About this exercise:
Copy out, exactly as given, every line from the line with "signal(ub_ready, img, n + 1))" to the end of the listing, both of those lines included.

************

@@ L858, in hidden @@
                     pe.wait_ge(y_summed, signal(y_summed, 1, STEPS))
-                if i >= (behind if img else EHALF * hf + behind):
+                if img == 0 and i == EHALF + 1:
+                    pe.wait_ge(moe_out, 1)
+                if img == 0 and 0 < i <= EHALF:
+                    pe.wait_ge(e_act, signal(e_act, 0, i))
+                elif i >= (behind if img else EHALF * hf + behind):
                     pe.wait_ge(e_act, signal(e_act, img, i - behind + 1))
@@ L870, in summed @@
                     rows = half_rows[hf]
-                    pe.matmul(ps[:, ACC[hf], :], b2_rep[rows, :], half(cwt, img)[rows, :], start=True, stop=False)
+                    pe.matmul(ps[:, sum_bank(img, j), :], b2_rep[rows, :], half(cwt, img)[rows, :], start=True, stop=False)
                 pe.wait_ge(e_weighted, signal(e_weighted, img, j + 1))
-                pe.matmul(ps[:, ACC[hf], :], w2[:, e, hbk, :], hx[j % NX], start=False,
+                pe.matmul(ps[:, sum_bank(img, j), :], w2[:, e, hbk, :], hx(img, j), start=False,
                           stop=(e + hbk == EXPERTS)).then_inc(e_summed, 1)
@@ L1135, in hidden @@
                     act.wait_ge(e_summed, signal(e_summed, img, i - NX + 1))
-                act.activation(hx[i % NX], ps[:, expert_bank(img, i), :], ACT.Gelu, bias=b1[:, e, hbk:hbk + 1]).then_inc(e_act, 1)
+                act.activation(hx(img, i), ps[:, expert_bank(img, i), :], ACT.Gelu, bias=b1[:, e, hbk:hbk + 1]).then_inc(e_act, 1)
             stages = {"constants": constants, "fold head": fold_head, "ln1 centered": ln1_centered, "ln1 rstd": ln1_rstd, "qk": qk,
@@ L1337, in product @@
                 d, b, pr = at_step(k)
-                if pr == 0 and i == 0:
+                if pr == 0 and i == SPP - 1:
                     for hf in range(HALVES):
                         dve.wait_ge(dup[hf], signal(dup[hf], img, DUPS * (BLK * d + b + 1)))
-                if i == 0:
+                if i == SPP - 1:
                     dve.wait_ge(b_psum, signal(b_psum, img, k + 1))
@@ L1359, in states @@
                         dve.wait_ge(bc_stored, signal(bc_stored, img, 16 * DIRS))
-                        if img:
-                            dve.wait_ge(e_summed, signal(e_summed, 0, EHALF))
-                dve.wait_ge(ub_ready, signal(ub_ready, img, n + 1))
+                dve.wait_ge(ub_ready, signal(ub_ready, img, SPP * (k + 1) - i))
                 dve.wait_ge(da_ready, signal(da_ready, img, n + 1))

************

Task result:
-                dve.wait_ge(ub_ready, signal(ub_ready, img, n + 1))
+                dve.wait_ge(ub_ready, signal(ub_ready, img, SPP * (k + 1) - i))
                 dve.wait_ge(da_ready, signal(da_ready, img, n + 1))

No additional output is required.